Il Convento S. Angelo in Palco in Nola appare per la prima volta come Casa di Studio dell’Ordine nel 1593, quando v’insegnava le “Arti” il famoso Poeta Pietro Villaroel da Stilo. Il P. Andrea da Palma, seguendo le direttive del Ministro Generale dell’Ordine, P. Venanzio da Celano, rinverdì le glorie di S. Angelo in Palco, quando nel 1852 vi istituì lo Studio Generale. Come atto preliminare fu curata la Cassa della Provincia, amministrata da tre frati ed alimentata da una celebrazione di una Santa Messa quotidiana da parte di tutti i Conventi della Provincia. Con questo cespite economico, allo Studio veniva assicurata la sussistenza. Lo Studio dipendeva dal Ministro Generale e dava la possibilità ai vari Lettori di raggiungere i gradi accademici. La Provincia fece dello Studio di Nola uno dei punti di forza per la sua rinascita morale e culturale. Lo Studio ricevette nuovo impulso dal successore del P. Andrea, il P. Raffaele Iaccarino da Pozzuoli una mente aperta e sensibile ai problemi contemporanei. Egli contribuì notevolmente all’ammodernamento dell’apparato scientifico delle scuole ecclesiastiche del tempo. Perciò volle che le scienze esatte avessero, nello Studio di Nola, una giusta considerazione. A tal fine, creò nel 1856, un Laboratorio di fisica e chimica, dotato delle più moderne apparecchiature scientifiche, affiancato da una Biblioteca, rivista nelle sue strutture e ordinamento . Inoltre, volle dare la massima notorietà alle prove pubbliche degli alunni, le quali avvenivano annualmente alla presenza dei migliori professori dell’Università Federiciana di Napoli. Di queste sessioni, definite “Publica Specimina”, si possiedono ancora lusinghiere relazioni, dalle quali traspare negli alunni sicurezza di dottrina e rigorosità di metodo scientifico.

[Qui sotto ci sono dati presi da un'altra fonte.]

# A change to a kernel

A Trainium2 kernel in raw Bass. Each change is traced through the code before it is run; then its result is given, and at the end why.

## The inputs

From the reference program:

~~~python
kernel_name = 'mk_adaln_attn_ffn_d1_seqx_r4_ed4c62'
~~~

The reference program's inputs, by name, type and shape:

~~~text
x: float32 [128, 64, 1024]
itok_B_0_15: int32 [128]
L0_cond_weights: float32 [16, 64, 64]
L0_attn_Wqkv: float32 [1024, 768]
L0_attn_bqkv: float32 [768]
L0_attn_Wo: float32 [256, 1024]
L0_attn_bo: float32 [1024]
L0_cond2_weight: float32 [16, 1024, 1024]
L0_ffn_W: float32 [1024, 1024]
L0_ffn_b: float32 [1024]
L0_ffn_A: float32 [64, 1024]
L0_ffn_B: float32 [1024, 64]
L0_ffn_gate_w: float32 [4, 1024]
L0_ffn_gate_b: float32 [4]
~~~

Lo Studio di S. Angelo in Palco risentì particolarmente delle leggi
eversive della Soppressione del 1866, e dovette essere abbandonato dai
Frati, con tutto il suo ingente patrimonio d’arte e di cultura,
fino al 16 giugno 1928, quando con atto di compera, redatto dal notaio
Giacomo Leonessa, il P. Pellegrino De Riggi lo riscattò a nome
della sua Provincia. Il 21 ottobre 1929, la Provincia Osservante di S.
Giacomo della Marca rientrò in possesso del glorioso convento nolano
ad opera del P. Ruggiero Izzo, Ministro Provinciale.

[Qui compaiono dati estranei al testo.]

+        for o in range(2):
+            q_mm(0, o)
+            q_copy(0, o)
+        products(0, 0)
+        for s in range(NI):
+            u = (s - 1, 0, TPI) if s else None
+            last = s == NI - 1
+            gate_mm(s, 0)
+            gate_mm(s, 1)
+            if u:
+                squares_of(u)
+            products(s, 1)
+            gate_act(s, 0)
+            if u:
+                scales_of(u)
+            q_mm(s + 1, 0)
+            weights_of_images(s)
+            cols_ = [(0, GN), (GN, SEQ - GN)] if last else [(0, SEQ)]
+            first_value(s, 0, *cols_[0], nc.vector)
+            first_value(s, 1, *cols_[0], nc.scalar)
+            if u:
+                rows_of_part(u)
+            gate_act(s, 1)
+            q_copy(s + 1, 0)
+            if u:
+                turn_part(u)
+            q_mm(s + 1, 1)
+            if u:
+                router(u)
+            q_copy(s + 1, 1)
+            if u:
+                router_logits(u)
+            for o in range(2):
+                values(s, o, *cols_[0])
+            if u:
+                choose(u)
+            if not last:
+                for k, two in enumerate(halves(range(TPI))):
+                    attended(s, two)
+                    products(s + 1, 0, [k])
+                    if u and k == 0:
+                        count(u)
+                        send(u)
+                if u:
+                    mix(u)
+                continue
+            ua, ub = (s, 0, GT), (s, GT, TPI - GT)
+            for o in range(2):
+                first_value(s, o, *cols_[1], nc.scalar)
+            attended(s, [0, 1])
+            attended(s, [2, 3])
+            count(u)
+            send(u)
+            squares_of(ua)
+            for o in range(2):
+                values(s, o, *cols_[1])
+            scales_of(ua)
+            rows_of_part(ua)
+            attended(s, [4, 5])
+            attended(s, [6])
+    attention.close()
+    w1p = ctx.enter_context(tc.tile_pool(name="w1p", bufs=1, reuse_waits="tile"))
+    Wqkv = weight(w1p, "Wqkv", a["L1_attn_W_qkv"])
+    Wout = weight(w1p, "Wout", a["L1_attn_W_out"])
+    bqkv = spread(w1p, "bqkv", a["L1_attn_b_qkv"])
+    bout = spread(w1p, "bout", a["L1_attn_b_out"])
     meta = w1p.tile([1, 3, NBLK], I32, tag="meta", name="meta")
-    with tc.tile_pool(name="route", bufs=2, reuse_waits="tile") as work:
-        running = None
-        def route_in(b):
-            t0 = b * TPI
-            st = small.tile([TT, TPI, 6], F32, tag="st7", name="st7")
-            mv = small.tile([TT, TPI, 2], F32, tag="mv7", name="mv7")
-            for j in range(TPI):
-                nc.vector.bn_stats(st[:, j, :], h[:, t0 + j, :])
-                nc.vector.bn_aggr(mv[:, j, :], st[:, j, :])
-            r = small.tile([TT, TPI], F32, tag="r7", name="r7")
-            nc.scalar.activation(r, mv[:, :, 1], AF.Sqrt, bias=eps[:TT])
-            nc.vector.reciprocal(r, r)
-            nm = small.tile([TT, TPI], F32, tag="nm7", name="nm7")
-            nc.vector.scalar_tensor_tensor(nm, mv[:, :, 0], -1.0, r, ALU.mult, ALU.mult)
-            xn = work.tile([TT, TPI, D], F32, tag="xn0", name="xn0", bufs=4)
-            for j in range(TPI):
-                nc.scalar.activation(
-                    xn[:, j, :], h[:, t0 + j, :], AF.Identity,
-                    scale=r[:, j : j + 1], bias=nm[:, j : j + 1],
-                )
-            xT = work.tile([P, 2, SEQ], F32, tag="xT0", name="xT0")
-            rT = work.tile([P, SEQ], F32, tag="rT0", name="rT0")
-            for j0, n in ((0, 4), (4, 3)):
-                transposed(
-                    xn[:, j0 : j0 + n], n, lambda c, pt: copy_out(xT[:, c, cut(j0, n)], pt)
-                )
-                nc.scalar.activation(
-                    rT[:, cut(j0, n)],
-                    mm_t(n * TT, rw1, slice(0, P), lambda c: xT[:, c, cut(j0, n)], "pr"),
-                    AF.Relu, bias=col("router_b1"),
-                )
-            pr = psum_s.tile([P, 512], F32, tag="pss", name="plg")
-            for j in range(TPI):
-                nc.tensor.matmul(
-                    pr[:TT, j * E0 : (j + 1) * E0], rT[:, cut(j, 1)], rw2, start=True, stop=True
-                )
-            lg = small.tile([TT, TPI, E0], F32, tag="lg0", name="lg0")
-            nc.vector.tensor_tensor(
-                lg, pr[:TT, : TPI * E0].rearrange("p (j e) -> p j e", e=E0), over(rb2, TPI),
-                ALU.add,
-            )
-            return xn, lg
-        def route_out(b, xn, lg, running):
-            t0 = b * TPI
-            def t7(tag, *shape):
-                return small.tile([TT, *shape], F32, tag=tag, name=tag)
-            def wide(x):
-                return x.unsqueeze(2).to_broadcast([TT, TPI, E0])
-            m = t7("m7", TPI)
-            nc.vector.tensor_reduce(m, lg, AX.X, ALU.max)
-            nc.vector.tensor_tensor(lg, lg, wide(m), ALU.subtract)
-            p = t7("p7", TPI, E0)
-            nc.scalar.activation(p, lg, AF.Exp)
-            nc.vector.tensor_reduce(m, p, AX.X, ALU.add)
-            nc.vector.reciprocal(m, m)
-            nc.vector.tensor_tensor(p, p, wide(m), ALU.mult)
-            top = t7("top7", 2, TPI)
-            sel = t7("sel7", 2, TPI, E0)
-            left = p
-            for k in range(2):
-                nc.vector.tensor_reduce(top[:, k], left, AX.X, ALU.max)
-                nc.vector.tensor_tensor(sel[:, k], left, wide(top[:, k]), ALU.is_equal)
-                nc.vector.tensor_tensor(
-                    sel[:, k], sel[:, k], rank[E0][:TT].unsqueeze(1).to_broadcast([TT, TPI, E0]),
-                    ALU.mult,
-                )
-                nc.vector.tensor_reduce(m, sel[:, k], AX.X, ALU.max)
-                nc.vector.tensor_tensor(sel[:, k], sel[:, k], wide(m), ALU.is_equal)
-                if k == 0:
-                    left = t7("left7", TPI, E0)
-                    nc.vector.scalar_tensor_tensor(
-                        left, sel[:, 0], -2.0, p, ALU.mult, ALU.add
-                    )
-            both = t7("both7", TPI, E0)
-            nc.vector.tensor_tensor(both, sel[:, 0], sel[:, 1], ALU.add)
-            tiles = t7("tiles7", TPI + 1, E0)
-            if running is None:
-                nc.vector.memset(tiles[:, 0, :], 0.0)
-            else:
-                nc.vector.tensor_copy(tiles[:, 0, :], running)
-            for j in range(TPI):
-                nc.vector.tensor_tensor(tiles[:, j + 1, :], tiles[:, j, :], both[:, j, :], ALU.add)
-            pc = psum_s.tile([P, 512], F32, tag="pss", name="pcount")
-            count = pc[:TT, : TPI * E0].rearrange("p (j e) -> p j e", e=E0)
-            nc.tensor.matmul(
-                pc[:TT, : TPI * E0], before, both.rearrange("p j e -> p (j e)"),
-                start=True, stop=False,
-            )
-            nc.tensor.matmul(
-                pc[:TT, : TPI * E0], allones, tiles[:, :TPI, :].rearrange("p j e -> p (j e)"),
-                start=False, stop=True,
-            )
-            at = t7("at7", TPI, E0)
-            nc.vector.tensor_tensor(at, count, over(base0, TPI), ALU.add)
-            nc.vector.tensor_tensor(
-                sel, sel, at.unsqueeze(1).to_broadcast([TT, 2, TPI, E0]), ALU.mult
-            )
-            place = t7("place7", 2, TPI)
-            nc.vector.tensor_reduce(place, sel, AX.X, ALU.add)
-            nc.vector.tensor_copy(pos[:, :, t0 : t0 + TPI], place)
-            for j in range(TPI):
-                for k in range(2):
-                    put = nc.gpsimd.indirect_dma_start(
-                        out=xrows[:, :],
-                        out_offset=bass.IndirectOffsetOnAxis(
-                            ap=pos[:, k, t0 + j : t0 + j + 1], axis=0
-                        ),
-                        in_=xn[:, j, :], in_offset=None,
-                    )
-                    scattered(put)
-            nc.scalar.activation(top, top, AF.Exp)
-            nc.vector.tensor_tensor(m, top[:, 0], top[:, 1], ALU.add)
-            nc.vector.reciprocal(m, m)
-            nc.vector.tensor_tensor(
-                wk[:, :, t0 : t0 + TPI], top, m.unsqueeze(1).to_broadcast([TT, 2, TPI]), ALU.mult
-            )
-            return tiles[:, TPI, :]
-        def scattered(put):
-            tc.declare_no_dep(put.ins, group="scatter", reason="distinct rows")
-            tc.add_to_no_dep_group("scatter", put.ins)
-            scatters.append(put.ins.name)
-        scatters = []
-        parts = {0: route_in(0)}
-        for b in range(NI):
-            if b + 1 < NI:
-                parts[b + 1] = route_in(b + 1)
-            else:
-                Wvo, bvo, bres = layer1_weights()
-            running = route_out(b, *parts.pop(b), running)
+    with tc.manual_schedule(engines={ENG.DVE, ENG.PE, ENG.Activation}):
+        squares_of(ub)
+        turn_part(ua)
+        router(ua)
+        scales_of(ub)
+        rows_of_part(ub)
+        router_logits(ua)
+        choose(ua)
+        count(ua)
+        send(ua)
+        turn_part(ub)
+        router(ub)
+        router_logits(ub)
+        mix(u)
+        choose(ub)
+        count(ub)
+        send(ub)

L’impegno profuso nei secoli dai Frati dimoranti a S. Angelo in
Palco ha reso possibile, il 23 marzo 1993, il riconoscimento del culto
del Beato Giovanni Duns Scoto , la cui devozione fu instillata nel popolo
attraverso l’impegno di Sant’Umile da Bisignano, che a Nola
dimorò diversi anni, svolgendovi l’ufficio di questuante.
Qui si è formato, nello studio, al ministero, il Beato Ludovico
da Casoria. La vita e la storia dello Studio Francescano Interfamiliare iniziano il 3 febbraio 1996, quando i Ministri Provinciali delle Famiglie Francescane della Campania – Basilicata s’incontrarono per elaborare il progetto di un Centro francescano di Studio per formare i giovani al carisma francescano. L’urgenza e la bontà di avere uno Studio Interfamiliare e la volontà di collaborazione delle Province francescane hanno fatto superare qualche perplessità e difficoltà. E’ sempre prevalsa la tenace determinazione di non delegare ad altre entità, pur benemerite, la formazione spirituale e culturale dei propri giovani, nei quali si constatava un affievolimento dell’identità culturale francescana. Questo limite, che a lungo andare sarebbe diventato un danno anche per la Chiesa, la quale rischiava di vedere appiattita e mortificata quella inventiva dello Spirito Santo che ha suscitato e suscita il carisma della vita consacrata, è stato superato grazie alla capacità profetica dei Ministri Provinciali i quali hanno preso coscienza che al dono delle vocazioni deve corrispondere un rinnovato impegno di formazione dei giovani assicurando loro una “opportunità di crescita nell’adesione al carisma e alla missione del proprio Istituto” (VC 65). Del resto, la ripresa qualitativa non può che iniziare dalla formazione e dalla cultura, come ha ribadito il Convegno della C.E.I. a Palermo. Nel solco di tanta storia, le sei Province della Famiglia Francescana Campano – Lucana, il 2 maggio 1997, con il beneplacito del compianto Mons. Umberto Tramma, Vescovo di Nola, hanno istituito lo Studio Francescano Interfamiliare.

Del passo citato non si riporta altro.